Major economic releases for the rest of this week are as follows. Happy New Year!
The S&P Case-Shiller home price index (October) is due out later this morning. Nationally, home prices rose 3.2 percent year-over-year in September. This is an improvement from August’s 3.1 percent appreciation but softer than the 6.5 percent pace seen in March 2018.
Friday brings the ISM manufacturing index (December). Manufacturing activity edged down two-tenths of a point month-over-month in November to 48.1. This was the fourth consecutive month of sub-50 reading. Orders activity, too, languished under 50 the last four months.
WTI crude oil: Currently net long 732.5k, up 16.2k.
Last week’s 2.1-percent jump was the fourth positive week in a row the cash ($61.68/barrel) strung together. With one session to go, December has been very good, up 11.8 percent. Conditions are overbought, but bulls have not quite lost the momentum – not yet anyway. The crude has remained above the 10-day from early this month.
At the same time, several monthly indicators have reached the median. This is an area where a bull-bear duel is likely. Signs of indecision are showing up, with a daily long-legged doji last Friday as well as this Monday. Nearest support lies at $59.
E-mini S&P 500: Currently net long 27.1k, up 40.6k.
In a low-volume, seasonally favorable week, the cash (3221.29) rallied another 0.6 percent last week – fourth straight up week and 11th out of the last 12. From early October through last Friday’s high, the S&P 500 large cap index rallied 12.5 percent. For the year, it is up 28.5 percent! Not bad for a year in which operating earnings are slated to grow just north of four percent. That is, assuming Q4 estimates of $40.20 come through. Once again, going into the reporting season, estimates have been lowered. When the quarter began in October, the sell-side expected $42.17. The hurdle customarily is low.
But this also comes amidst persistently overbought conditions. Last week, the daily RSI hit 79. Monday, it dropped to a hair below 69. There is a lot of unwinding left in this indicator, and several others. Sellers overwhelmed buyers Monday. Rather predictably, bulls stepped up in defense of the 10-day. Breach risks are rising. The next test is the 20-day at 3174, followed by horizontal support at 3150s.
Euro: Currently net short 72.9k, up 7.2k.
Euro bulls were finally able to bust through resistance at $111.80s. Early November, the cash ($112.04) retreated after tagging $111.82 intraday.
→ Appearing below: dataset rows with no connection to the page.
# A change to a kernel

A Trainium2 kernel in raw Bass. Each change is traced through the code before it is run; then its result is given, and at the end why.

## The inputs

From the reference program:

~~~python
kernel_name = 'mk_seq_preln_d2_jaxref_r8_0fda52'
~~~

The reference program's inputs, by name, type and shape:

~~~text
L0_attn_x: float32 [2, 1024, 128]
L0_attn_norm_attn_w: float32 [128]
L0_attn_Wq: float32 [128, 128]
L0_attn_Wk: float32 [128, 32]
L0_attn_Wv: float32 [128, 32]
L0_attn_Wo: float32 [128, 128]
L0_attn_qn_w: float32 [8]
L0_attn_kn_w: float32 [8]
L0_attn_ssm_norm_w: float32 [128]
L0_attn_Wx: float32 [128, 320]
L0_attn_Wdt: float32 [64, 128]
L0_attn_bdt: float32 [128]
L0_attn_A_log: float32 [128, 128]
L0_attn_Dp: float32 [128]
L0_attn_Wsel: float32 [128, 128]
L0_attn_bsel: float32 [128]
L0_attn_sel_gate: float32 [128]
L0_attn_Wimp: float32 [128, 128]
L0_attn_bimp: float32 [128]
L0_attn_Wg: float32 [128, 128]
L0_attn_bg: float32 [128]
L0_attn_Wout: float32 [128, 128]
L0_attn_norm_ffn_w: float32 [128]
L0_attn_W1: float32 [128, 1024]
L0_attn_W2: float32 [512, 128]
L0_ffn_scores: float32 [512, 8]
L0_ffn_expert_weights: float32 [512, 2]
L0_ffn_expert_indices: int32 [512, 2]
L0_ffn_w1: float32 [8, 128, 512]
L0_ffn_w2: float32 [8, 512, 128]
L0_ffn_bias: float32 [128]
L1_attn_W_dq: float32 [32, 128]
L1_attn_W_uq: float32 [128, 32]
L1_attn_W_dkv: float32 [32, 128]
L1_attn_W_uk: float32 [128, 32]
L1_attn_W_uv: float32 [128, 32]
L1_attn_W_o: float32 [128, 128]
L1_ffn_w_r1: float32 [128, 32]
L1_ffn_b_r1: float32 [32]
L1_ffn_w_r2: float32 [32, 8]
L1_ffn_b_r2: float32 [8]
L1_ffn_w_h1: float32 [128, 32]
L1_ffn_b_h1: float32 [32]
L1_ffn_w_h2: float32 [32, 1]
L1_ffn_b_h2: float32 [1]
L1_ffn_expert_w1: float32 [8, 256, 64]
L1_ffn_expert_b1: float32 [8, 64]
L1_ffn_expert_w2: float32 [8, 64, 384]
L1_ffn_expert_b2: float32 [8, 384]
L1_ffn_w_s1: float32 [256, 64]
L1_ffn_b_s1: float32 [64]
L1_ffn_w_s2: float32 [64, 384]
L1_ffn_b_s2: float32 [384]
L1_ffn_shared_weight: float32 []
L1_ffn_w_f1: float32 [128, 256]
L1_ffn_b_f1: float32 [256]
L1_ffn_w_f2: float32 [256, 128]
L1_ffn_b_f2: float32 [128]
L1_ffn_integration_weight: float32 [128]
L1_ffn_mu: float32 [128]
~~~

This month, bulls went after that level several times but to no avail. Last Friday, the euro gapped up to post an intraday high of $111.89 but only to close at $111.75. Come Monday, the ceiling cracked, although bulls were unable to hang on to all the daily gains. If the move is genuine, they should be able to defend the resistance-turned-support.
Gold: Currently net long 305.7k, up 19.4k.
Early last week, the cash ($1,518.60/ounce) broke through a falling trend line from early September when the metal peaked at $1,566.20. Gold lingered around this resistance for several sessions before the breakout occurred. This preceded defense of $1,440s-50s last month. The 50-day ($1,482.19), which approximated the resistance in question, has been taken out as well. Once $1,520s falls, gold bugs should be eyeing $1,540s and the September high after that.
In the event the metal proceeds to unwind overbought daily conditions, decent support lies at $1,480s.
Nasdaq 100 index (mini): Currently net long 13.5k, up 5.6k.
Last Friday, after rallying for 11 straight sessions, the cash (8709.73) rose to a new high of 8811.10 intraday but only to slightly reverse and close down 0.1 percent. Thursday, the daily RSI hit 80-plus, which is well into extended territory. For now, bulls will no doubt try to hold on to the momentum ball as long as possible.
Into Monday’s trading, the Nasdaq 100 in the past several sessions rallied all along the daily upper Bollinger band. Bears first need to force the 10- and 20-day to at least flatten out. Monday, the former was tested, and held. The next line of support lies at 8450s. Monday, the daily RSI dropped to 70.60. Typically, a drop under 70 begins a process of unwinding.
Russell 2000 mini-index: Currently net long 40.7k, down 1.9k.
Last Friday produced an outside day on the cash (1664.15). This is a potentially reversal candle but needs confirmation. The 10-day (1667.12) has been lost, albeit slightly. The last time the Russell 2000 was below this average was early this month.
The index has rallied massively since bottoming early October – up 15 percent through Friday’s high. It is too soon to say if Friday’s candle is the opening small-cap bears have been looking for but deserves close watch.
US Dollar Index: Currently net long 13.2k, up 1.5k.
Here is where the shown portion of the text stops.